Run your application testing experiment

At this stage, all elements are in place to inject chaos into your Lambda function. Execute the Lambda function for which the FIS experiment was run in the previous step. Invoke the respective lambda function using the below command:

• To run the Node.js Lambda function run:

aws lambda invoke --function-name NodeChaosInjectionExampleFn out --log-type Tail --query 'LogResult' --output text | base64 -d

• To run the Python Lambda function run:

aws lambda invoke --function-name PythonChaosInjectionExampleFn out --log-type Tail --query 'LogResult' --output text | base64 -d

• To run the Java Lambda function run:

aws lambda invoke --function-name JavaChaosInjectionExampleFn out --log-type Tail --query 'LogResult' --output text | base64 -d

To roll back the experiment

• Navigate to the Systems Manager Console, go to documents menu option and locate the document called InjectLambdaChaos-Rollback.

• Click on the document, and click on Execute Automation.
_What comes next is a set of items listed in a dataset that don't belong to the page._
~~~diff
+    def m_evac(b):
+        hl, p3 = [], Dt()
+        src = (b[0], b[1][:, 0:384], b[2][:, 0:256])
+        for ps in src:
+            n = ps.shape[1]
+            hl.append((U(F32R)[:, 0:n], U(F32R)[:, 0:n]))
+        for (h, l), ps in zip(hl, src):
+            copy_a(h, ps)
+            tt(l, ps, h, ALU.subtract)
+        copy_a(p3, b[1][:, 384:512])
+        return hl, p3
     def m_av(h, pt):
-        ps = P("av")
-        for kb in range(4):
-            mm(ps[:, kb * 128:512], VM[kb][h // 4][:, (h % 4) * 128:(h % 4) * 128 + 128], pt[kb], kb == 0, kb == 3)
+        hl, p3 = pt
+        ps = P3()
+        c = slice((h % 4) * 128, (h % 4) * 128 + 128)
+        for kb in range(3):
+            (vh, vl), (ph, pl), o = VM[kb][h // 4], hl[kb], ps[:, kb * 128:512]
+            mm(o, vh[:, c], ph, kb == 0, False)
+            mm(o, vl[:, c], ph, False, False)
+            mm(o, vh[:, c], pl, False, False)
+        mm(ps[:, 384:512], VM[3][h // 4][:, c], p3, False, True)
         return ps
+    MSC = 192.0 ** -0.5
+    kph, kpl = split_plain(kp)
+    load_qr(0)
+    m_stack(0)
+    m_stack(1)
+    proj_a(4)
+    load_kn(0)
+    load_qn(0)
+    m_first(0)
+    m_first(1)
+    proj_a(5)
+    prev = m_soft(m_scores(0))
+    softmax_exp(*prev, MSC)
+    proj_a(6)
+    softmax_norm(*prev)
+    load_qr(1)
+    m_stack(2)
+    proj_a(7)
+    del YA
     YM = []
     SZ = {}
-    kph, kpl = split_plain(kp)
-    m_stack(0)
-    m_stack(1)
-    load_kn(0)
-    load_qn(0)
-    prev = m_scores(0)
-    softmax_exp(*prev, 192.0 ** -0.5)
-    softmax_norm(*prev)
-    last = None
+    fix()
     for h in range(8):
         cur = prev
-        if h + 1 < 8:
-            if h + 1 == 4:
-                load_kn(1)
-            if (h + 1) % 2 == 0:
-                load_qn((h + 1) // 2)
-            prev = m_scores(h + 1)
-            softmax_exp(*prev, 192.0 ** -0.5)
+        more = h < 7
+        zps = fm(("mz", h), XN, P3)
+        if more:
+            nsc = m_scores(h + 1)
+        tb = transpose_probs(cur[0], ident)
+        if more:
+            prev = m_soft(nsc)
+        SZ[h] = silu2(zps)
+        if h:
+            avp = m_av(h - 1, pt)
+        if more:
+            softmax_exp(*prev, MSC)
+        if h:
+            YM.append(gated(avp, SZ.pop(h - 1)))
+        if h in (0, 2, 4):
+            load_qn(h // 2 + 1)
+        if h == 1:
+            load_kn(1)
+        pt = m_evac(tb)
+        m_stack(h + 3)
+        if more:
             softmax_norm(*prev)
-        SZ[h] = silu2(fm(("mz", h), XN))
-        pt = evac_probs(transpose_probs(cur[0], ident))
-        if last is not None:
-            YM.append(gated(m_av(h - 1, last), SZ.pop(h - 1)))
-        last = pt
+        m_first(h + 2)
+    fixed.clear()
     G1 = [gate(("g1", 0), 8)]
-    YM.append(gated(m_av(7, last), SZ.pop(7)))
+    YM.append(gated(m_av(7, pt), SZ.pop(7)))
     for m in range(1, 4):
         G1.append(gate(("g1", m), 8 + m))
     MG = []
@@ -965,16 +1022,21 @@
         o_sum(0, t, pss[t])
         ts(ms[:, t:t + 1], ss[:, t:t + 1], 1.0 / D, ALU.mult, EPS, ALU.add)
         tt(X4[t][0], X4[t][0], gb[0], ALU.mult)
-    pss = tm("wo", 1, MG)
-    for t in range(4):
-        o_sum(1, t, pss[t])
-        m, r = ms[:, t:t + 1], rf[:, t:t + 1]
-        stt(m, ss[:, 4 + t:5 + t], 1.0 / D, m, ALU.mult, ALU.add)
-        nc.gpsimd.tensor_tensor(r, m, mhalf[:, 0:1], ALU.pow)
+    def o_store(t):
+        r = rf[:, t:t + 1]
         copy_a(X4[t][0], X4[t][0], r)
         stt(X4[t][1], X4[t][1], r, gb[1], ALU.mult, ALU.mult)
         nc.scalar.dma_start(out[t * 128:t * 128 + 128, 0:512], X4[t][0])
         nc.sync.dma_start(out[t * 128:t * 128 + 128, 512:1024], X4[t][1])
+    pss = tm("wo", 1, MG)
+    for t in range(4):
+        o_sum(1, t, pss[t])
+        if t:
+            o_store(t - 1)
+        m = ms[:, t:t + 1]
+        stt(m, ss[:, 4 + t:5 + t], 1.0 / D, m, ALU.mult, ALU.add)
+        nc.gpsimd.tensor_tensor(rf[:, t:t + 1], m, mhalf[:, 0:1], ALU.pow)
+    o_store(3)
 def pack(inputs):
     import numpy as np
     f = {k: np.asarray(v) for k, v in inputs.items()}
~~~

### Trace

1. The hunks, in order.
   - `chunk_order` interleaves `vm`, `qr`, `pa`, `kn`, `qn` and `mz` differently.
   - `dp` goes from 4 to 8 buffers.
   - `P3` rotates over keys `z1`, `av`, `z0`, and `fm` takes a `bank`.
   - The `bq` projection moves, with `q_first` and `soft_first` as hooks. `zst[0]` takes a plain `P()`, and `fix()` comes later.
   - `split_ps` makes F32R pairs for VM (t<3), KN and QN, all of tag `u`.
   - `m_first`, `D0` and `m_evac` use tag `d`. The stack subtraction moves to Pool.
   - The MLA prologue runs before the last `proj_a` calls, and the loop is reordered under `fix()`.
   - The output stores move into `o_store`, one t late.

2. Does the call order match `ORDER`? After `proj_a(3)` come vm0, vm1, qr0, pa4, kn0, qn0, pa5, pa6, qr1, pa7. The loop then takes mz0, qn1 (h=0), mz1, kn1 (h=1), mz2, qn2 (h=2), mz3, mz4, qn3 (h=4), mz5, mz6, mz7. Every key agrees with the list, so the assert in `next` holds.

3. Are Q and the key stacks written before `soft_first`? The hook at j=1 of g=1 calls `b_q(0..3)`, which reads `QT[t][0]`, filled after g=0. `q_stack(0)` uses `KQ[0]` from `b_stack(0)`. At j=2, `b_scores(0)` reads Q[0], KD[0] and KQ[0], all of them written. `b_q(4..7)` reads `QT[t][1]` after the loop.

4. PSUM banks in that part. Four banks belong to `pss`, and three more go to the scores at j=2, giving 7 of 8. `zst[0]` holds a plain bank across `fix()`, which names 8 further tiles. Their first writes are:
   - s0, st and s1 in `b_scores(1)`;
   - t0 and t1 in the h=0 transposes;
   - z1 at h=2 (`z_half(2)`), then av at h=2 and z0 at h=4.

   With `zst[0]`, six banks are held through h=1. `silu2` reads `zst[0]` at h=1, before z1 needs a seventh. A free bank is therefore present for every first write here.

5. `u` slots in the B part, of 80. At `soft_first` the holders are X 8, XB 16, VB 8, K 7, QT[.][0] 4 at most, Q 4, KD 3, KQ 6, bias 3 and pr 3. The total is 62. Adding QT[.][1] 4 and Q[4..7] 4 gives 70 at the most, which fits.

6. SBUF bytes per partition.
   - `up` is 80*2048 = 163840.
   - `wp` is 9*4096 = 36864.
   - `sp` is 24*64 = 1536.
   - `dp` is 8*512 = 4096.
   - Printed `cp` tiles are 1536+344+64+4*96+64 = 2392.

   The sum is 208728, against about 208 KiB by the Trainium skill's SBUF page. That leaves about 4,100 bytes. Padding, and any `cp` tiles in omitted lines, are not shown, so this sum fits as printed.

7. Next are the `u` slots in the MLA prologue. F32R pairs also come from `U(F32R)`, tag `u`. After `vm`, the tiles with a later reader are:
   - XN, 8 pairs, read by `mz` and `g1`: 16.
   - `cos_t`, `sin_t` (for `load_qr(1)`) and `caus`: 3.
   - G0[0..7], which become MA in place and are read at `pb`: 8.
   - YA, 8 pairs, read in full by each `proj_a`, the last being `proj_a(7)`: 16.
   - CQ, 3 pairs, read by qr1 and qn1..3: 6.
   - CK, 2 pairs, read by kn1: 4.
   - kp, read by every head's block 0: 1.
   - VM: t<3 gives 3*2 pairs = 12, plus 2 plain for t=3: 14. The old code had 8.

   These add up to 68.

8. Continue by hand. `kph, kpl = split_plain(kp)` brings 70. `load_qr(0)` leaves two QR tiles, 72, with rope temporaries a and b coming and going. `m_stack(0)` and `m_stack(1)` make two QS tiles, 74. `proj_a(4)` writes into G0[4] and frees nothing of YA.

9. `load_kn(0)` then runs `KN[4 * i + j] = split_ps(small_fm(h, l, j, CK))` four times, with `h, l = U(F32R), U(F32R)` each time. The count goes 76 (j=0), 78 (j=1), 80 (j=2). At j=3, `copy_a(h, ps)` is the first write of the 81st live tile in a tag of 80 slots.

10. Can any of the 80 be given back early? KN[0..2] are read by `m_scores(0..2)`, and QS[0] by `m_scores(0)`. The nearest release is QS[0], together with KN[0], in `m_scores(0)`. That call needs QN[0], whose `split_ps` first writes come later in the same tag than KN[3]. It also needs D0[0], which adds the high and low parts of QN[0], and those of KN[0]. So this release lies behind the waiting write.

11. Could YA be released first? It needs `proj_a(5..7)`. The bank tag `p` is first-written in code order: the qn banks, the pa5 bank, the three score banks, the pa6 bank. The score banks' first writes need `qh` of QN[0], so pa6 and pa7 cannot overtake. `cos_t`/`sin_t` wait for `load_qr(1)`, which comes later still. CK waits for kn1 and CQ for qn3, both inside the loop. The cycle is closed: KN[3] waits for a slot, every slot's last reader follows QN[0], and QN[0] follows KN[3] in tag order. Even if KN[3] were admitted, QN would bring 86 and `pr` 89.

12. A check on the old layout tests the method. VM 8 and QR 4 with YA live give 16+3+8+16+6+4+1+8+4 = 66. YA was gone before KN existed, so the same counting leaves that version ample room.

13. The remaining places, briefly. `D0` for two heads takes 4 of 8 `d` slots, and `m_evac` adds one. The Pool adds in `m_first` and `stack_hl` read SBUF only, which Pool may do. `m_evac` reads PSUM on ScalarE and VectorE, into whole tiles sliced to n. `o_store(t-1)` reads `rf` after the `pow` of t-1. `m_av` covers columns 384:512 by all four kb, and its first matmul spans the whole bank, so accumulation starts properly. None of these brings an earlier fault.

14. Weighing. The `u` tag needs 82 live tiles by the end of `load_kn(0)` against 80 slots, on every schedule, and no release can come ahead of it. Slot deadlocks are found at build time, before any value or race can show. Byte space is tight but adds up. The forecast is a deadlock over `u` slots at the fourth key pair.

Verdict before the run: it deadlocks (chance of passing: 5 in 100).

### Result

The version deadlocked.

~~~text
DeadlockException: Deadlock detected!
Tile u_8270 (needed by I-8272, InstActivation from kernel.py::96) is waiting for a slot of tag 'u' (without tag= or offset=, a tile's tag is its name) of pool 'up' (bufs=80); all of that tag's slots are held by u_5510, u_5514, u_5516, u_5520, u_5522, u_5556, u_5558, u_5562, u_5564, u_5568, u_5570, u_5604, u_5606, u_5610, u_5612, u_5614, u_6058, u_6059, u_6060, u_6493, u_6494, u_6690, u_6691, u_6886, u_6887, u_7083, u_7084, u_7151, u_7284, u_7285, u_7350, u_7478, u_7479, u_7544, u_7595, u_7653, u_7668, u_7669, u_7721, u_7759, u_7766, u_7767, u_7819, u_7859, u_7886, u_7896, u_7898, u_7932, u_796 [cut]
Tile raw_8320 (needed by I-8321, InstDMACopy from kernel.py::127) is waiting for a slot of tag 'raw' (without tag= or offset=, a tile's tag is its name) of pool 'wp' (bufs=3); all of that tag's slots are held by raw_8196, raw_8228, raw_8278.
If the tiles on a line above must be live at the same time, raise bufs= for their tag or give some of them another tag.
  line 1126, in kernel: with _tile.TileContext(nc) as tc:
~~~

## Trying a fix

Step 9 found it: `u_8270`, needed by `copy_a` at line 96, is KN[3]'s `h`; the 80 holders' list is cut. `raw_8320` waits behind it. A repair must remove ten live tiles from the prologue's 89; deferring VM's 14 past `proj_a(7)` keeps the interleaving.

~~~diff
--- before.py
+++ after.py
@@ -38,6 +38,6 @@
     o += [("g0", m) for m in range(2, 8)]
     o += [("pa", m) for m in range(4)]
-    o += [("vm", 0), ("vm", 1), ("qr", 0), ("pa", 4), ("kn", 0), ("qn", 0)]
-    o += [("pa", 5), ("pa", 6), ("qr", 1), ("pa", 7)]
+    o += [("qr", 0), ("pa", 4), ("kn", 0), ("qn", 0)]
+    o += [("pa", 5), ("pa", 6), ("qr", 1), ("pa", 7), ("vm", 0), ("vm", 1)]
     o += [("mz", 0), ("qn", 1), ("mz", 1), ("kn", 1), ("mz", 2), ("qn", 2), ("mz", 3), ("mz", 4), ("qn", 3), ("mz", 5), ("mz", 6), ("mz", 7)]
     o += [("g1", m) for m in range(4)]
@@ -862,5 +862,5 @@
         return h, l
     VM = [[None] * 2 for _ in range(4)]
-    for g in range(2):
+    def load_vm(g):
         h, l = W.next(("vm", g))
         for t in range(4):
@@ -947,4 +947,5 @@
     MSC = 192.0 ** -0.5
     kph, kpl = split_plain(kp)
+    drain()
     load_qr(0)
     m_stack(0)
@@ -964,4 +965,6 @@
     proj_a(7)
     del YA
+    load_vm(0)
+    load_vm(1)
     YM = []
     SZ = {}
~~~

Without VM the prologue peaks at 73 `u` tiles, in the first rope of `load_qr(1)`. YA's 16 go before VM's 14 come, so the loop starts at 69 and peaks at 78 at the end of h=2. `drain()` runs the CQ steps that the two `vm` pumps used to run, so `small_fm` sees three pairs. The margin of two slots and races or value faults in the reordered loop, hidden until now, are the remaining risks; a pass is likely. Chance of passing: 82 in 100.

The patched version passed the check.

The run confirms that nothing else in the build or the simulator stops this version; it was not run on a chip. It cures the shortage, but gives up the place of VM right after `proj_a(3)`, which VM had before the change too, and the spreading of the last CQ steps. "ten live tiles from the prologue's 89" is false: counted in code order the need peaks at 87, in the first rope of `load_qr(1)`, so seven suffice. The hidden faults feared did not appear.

Provide the value for the parameter FunctionName for the lambda function from which to remove the chaos injection layer. Click on Execute. This rolls back the Lambda function to the state before chaos injection.

Cleanup

To avoid incurring future charges, delete all resources. • Clean up resources created by the CloudFormation template by running the below AWS CLI command. Update the stack name to the name you provided when creating the stack.

aws cloudformation delete-stack --stack-name myChaosStack

Conclusion

This sample code provides an approach for testing reliability and resilience in Lambda functions using chaos engineering. The approach allows for injecting chaos in Lambda functions without changing Lambda function code, with clear segregation of chaos injection and functionality. It provides a way for developers to focus on building business functionality using Lambda functions. The Lambda layers that inject chaos can be developed and managed separately. This approach leverages AWS FIS to run experiments that inject chaos using Lambda layers and test serverless application’s performance and resiliency. The insights from FIS experiment can be used to finding, fixing, or documenting the risks that surface in the application.